┌────────

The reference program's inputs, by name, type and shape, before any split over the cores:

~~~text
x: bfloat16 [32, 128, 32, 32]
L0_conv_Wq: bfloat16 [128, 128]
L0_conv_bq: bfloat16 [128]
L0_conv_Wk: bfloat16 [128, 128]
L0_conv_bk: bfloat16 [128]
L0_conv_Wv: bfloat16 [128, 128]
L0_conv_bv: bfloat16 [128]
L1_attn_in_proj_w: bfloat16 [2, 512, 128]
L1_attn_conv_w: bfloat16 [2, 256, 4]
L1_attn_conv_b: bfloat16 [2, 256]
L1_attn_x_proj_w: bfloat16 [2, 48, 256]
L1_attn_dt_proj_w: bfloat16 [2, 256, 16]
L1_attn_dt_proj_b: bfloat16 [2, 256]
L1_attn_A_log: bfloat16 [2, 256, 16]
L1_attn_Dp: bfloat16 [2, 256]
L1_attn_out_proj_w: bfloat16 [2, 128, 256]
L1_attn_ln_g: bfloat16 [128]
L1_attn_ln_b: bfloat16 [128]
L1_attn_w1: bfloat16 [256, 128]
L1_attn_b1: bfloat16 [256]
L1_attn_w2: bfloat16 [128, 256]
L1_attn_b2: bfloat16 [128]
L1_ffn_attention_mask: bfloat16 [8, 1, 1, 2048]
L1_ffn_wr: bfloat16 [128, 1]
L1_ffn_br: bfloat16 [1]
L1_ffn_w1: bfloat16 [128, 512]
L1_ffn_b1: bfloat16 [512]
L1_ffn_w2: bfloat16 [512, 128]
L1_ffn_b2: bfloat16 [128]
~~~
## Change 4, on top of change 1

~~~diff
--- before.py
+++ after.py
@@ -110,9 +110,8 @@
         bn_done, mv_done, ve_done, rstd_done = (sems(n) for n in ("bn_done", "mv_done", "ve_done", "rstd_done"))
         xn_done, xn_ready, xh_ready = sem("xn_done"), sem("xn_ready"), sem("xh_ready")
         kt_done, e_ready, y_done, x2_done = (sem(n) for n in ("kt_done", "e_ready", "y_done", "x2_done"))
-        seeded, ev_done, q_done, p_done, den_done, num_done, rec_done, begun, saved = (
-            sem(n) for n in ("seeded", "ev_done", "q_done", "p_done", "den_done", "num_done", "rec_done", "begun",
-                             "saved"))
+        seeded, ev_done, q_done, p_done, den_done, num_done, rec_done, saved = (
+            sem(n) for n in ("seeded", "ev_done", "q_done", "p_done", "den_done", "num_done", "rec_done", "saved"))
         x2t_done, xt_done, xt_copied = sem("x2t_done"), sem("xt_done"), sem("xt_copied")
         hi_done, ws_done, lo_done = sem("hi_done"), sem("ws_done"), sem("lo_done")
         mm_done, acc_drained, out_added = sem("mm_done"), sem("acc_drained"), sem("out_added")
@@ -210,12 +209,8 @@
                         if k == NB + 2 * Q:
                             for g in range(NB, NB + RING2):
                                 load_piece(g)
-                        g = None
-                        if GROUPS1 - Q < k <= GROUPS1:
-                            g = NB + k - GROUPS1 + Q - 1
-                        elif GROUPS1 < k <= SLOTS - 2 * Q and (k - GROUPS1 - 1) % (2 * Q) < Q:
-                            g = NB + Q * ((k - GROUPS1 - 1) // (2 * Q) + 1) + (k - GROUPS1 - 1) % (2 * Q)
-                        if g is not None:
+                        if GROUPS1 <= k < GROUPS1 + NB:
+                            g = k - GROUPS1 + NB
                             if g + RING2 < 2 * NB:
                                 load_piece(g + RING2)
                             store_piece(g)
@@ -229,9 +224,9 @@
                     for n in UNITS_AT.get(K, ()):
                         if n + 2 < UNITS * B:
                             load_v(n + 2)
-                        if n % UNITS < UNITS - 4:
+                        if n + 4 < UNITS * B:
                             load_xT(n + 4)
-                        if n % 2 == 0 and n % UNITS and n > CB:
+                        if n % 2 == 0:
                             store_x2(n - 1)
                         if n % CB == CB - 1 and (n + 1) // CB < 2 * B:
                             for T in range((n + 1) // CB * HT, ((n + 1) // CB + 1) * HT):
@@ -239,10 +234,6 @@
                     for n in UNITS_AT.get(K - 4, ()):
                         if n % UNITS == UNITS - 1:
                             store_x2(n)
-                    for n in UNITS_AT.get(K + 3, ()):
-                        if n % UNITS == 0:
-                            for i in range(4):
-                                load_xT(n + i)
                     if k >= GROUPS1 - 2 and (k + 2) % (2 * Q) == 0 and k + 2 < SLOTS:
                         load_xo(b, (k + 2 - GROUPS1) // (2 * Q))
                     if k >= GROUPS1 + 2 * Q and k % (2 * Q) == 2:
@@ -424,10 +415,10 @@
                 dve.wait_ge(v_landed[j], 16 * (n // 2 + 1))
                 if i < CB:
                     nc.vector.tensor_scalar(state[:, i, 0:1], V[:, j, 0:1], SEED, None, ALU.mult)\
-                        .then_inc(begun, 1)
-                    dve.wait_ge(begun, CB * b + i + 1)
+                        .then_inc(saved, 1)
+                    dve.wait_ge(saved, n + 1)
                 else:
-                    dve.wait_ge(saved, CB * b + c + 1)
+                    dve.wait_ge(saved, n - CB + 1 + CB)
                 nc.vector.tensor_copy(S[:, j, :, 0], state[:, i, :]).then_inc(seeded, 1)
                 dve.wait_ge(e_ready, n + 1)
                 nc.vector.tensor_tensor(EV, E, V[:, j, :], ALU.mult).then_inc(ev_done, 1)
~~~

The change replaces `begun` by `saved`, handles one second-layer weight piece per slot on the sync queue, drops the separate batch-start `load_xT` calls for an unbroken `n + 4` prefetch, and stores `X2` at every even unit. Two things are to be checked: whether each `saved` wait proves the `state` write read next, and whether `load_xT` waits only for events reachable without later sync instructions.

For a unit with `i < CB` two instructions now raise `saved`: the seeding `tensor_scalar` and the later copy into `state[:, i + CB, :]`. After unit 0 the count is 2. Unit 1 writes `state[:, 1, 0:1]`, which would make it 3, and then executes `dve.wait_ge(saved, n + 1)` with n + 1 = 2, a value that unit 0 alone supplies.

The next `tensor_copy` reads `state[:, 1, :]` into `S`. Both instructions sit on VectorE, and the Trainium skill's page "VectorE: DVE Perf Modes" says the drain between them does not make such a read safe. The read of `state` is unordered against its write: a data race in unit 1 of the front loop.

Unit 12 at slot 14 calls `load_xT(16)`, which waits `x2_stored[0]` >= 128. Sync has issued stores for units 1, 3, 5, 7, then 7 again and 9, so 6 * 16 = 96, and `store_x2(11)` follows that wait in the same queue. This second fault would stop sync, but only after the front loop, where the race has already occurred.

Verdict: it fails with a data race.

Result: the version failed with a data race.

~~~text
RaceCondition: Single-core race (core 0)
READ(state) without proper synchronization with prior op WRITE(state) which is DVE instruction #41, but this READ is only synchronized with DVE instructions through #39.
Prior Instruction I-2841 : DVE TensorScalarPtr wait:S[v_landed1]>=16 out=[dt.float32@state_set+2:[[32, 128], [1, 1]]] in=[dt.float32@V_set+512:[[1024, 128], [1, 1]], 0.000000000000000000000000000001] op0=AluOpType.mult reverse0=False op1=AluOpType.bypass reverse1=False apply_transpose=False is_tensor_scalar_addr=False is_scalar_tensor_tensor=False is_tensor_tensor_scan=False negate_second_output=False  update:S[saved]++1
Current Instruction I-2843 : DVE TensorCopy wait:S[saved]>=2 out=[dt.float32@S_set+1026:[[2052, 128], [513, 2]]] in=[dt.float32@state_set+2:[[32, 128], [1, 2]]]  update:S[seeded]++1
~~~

└────────

Please reproduce the lines from the line with "Result: the version failed with a data race." to the line with "READ(state) without proper", both ends included, exactly as they appear above.

Task answer:
Result: the version failed with a data race.

~~~text
RaceCondition: Single-core race (core 0)
READ(state) without proper synchronization with prior op WRITE(state) which is DVE instruction #41, but this READ is only synchronized with DVE instructions through #39.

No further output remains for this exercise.